Given Putin’s undeserved reputation as a master strategist and his genuine expertise in judo, some analysts have employed the metaphors of chess or martial arts. Yet there is a better analogy. Given my experiences in the world of high-stakes gambling, I view the current confrontation between the West and Russia as a game of televised poker.
Poker, like martial arts and war, favors calculated aggression. Only by keeping your opponent(s) off balance can you provoke their misplays. Furthermore, Putin’s machismo leads him to underestimate his adversaries and show off for domestic and international consumption. Unsurprisingly, his favorite tactic is unprovoked aggression—in other words, the bluff. He got away with it in Georgia in 2008, Syria from 2012 onward, in annexing Crimea in 2014, and in meddling in the U.S. and British elections of 2016.

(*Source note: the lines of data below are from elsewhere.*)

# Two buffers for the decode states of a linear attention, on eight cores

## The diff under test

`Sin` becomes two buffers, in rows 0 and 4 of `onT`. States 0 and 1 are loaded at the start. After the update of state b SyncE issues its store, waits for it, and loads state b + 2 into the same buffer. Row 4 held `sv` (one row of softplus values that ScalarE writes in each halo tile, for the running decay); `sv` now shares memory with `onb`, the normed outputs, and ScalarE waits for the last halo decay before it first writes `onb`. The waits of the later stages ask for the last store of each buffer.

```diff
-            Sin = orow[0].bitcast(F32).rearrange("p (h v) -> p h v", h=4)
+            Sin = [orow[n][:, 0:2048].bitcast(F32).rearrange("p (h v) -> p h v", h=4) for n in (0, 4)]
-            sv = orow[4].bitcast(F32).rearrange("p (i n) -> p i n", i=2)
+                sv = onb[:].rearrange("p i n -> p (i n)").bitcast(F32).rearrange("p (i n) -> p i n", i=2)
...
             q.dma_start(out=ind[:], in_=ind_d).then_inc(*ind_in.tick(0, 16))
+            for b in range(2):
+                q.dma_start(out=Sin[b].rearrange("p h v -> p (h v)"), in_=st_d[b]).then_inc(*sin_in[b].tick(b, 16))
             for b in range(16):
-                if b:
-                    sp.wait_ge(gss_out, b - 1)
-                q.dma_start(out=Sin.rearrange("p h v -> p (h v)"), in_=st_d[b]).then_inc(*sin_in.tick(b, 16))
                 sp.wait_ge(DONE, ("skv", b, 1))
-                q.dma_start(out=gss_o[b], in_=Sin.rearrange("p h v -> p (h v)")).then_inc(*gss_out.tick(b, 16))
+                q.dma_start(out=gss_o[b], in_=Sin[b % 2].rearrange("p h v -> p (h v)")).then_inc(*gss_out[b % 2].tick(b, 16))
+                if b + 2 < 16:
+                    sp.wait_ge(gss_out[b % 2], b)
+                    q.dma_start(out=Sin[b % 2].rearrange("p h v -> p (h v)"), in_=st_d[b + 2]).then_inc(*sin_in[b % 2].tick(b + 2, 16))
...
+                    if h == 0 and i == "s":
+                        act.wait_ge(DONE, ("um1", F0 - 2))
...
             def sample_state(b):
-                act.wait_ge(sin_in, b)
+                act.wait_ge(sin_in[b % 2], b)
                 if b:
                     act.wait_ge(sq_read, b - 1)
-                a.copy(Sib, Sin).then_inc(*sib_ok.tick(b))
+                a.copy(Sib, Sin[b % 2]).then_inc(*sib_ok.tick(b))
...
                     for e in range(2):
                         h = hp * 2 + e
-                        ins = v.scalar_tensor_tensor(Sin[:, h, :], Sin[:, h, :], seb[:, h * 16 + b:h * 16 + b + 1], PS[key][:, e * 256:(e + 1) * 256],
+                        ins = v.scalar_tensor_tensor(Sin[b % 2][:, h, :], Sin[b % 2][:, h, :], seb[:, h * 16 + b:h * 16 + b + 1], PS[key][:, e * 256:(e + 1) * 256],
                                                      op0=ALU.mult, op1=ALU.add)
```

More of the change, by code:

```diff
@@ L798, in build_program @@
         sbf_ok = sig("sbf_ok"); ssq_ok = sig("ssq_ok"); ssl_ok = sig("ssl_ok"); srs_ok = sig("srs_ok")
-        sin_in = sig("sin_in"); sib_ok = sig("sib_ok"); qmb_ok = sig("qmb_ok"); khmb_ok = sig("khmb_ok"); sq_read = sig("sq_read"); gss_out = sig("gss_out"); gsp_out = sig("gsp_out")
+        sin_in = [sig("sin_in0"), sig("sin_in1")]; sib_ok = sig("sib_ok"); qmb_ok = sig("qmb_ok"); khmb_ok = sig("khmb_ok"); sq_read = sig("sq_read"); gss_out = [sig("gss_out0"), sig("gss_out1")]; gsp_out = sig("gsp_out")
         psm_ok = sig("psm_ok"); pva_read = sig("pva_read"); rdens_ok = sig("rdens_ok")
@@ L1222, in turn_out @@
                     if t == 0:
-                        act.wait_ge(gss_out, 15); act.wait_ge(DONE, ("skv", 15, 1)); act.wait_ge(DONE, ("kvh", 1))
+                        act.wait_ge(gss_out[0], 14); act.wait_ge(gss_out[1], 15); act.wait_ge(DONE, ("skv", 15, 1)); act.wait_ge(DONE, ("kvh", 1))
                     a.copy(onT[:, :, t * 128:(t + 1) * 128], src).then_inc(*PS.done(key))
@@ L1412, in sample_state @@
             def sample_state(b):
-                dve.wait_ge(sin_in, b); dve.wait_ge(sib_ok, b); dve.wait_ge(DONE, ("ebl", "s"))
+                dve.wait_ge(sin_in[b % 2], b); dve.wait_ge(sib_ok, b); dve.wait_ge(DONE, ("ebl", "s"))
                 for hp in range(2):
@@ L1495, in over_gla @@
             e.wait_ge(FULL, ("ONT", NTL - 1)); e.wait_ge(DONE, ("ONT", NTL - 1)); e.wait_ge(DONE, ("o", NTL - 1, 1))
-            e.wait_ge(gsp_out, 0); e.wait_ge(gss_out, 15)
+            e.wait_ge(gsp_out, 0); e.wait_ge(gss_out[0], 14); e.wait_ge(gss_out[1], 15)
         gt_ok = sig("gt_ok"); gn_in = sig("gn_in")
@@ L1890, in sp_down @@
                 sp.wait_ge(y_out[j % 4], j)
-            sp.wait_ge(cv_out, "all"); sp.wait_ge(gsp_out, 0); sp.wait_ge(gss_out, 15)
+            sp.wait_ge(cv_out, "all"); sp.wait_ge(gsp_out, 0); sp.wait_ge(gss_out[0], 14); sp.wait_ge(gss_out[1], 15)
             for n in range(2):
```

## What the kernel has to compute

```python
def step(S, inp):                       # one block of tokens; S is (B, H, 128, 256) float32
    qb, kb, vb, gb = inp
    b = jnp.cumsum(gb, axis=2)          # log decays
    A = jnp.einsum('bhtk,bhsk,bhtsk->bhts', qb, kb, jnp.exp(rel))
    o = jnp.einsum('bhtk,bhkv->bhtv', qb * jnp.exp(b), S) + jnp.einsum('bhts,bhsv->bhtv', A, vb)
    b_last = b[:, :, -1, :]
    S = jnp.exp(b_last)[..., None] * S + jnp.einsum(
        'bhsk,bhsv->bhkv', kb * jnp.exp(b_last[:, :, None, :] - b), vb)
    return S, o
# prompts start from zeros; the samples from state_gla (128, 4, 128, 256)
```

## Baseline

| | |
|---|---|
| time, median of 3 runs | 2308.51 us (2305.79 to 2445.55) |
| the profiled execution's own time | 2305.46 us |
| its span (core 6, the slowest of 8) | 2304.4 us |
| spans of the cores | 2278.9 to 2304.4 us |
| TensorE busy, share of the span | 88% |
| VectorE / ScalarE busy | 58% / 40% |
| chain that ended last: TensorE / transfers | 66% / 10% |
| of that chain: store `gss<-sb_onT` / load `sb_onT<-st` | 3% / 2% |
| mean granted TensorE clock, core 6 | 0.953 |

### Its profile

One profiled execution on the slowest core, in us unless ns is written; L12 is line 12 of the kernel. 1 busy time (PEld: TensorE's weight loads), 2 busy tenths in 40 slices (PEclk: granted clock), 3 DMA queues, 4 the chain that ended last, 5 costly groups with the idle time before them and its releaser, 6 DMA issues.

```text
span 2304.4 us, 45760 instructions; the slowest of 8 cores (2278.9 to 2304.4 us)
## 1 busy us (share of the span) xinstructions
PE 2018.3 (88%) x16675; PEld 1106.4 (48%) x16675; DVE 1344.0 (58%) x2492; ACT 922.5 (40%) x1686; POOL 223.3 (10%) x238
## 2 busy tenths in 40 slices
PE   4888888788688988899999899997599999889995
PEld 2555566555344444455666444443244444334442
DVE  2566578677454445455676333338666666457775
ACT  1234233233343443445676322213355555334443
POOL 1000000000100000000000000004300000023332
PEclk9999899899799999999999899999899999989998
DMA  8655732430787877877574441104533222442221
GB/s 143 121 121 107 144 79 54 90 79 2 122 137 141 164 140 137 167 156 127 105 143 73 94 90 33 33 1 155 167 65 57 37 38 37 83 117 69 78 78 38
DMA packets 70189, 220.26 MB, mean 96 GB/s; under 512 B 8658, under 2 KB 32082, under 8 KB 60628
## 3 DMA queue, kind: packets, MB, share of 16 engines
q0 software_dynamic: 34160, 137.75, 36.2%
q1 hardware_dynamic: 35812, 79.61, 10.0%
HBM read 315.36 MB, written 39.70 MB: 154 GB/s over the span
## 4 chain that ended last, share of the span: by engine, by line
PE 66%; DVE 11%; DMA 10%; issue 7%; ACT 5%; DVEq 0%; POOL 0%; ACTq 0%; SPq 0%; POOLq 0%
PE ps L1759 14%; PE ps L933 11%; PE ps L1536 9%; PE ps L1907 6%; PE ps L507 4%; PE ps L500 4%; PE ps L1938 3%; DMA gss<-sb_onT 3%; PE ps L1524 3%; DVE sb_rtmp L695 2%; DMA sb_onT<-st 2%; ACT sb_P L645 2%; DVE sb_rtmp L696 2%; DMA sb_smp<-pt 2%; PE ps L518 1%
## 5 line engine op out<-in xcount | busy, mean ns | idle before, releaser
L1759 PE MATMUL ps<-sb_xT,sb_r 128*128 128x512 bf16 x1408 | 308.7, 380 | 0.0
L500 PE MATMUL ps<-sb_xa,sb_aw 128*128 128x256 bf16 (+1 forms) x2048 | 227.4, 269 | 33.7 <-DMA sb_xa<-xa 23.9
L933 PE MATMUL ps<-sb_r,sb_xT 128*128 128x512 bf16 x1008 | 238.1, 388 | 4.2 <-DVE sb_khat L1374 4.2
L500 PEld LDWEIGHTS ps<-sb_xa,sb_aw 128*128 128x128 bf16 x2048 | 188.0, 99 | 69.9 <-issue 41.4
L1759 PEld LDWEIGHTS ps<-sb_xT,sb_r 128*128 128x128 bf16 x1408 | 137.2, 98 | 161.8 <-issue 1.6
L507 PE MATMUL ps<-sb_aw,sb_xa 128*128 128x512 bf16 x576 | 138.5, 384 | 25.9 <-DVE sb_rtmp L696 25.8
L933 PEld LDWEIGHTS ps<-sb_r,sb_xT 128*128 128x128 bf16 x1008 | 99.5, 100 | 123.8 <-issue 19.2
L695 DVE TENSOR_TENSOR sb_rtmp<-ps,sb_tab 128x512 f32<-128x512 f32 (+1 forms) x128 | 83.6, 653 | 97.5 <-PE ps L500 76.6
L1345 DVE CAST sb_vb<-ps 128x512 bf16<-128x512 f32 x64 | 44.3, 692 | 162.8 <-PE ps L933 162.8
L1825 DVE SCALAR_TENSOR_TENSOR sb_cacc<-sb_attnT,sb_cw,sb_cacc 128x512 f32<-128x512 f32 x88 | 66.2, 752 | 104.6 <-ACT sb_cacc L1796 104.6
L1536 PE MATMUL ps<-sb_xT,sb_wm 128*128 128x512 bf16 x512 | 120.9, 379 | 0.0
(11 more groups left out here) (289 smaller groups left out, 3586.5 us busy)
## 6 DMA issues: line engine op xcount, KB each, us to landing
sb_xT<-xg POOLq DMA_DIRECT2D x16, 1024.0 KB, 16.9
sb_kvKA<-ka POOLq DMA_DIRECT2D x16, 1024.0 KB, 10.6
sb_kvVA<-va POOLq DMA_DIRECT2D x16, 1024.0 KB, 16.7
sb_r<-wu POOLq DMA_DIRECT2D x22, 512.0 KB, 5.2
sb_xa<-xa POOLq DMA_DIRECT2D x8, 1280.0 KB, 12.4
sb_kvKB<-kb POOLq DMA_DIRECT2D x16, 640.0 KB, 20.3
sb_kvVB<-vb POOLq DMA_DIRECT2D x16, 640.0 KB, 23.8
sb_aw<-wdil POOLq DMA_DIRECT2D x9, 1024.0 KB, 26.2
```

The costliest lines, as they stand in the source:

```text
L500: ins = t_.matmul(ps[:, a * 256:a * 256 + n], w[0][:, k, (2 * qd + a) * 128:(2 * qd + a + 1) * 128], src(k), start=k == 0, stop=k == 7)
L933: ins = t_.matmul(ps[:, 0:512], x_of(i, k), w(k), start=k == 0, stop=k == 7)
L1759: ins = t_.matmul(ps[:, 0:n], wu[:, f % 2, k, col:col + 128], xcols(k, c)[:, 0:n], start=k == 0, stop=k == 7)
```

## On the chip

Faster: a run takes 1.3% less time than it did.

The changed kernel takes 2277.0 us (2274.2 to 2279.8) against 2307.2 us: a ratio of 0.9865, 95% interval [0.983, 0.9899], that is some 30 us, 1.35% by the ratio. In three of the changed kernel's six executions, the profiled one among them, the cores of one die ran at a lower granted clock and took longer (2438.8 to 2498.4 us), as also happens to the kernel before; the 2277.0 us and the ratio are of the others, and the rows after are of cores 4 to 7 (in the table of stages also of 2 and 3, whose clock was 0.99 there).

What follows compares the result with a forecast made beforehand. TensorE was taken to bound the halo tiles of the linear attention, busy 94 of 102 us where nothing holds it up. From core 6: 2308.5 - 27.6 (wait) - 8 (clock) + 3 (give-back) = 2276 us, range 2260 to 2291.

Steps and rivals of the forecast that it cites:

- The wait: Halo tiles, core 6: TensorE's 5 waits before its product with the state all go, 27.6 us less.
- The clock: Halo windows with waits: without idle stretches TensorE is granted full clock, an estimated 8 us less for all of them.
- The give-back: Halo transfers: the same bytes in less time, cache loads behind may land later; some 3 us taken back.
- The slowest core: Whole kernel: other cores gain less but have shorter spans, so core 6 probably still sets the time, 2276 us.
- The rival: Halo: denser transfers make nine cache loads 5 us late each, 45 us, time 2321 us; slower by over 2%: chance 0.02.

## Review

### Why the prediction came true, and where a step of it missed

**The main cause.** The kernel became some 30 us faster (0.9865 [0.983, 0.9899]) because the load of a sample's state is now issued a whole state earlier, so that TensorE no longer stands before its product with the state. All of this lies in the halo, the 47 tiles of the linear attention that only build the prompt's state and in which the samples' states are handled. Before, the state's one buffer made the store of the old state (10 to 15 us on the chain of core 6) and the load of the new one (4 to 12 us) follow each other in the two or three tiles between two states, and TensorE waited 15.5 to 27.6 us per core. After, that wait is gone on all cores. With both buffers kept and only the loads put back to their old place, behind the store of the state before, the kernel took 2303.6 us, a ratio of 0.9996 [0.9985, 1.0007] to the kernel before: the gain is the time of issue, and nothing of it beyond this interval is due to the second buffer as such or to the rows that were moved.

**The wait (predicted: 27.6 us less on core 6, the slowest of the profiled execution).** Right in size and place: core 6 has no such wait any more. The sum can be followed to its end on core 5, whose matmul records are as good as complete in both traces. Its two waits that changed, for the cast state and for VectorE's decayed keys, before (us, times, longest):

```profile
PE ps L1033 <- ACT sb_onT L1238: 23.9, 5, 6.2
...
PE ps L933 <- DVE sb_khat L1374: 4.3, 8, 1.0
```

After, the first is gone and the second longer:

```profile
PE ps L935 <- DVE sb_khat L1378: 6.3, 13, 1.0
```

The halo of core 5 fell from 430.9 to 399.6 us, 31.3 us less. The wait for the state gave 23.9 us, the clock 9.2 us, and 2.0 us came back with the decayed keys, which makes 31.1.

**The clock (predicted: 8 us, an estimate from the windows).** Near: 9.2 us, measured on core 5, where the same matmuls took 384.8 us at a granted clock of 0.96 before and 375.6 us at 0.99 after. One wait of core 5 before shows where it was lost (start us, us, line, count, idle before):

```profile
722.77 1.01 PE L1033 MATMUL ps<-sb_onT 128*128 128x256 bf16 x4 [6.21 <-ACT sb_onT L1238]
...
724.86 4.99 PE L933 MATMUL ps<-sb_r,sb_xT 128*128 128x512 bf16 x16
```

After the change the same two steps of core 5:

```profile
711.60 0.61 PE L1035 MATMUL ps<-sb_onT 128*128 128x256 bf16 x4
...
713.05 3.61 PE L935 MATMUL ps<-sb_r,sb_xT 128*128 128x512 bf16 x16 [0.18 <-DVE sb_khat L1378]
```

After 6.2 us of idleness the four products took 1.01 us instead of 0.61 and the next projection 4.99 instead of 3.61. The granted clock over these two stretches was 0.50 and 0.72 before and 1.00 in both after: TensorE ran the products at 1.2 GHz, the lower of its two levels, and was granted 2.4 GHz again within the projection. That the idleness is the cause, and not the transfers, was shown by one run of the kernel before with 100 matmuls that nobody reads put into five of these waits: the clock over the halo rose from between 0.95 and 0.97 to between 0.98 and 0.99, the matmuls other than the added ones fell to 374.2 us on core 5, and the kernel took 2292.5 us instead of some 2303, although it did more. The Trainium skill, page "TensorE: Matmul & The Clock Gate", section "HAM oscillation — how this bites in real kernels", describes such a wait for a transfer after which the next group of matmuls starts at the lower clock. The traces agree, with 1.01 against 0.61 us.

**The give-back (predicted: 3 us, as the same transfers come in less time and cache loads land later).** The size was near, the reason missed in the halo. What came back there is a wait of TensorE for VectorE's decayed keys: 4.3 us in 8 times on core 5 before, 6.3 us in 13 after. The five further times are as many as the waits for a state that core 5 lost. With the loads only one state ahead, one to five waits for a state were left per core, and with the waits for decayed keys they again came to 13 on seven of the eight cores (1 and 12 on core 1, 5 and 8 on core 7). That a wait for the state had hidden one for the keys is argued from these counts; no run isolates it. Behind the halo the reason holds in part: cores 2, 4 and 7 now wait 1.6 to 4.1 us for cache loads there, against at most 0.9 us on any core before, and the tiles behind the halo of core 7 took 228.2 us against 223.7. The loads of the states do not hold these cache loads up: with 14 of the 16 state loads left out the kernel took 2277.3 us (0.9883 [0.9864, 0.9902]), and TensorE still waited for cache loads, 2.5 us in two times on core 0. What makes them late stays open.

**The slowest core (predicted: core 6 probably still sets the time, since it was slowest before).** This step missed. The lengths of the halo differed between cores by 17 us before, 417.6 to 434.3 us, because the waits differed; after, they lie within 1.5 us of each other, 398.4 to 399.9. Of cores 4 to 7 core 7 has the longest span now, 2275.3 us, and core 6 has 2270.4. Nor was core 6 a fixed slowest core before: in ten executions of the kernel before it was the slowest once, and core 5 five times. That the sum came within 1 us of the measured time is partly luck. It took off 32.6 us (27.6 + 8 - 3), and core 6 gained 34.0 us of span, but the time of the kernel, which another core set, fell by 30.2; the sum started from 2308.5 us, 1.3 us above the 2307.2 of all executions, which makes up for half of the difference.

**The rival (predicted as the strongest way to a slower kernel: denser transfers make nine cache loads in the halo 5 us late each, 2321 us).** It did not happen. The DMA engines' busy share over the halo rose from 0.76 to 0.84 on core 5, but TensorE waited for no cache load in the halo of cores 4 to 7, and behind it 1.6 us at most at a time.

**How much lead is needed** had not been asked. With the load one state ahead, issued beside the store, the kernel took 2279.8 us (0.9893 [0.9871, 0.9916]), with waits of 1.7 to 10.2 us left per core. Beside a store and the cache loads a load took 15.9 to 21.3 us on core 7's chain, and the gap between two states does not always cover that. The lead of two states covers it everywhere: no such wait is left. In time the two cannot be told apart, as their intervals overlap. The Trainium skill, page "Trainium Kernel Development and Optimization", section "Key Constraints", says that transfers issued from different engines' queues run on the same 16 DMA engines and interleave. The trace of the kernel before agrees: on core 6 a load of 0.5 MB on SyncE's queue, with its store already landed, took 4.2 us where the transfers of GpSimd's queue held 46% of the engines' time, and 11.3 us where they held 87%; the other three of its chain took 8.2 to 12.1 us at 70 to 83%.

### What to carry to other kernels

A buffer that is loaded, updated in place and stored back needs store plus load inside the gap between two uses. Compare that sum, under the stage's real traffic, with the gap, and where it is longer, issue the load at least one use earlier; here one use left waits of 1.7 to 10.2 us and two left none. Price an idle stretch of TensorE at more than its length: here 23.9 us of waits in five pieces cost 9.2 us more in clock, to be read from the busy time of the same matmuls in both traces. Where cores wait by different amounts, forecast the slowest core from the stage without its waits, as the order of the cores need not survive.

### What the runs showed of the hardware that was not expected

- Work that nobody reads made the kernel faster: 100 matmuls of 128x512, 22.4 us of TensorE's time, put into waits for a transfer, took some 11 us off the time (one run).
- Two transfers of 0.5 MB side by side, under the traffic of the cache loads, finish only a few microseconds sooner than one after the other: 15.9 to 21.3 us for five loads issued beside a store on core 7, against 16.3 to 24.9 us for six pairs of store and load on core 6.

Yet last month, he was caught completely off guard when the West finally called his biggest raise ever. As boxer Mike Tyson said, “Everybody has a plan until they get punched in the face.”
The West’s reactive jab of sanctions and aggressive arming of the Ukrainians appear to have completely stalled—and now reversed—Russia’s advance on Kyiv, Ukraine’s capital. Bruised and bloodied, his forces in retreat, Putin is cobbling together an ad hoc response. By publicly claiming to refocus his campaign on the Donbass, and implicitly the land corridor connecting it to Crimea and Moldova, he may be further bluffing when it comes to his real objectives and future tactics.
The weaker his underlying hand, the more that Putin must continue to rely on bluffs and misdirection. Hence, even though Russia is losing, it is unlikely that Putin will ever voluntarily de-escalate.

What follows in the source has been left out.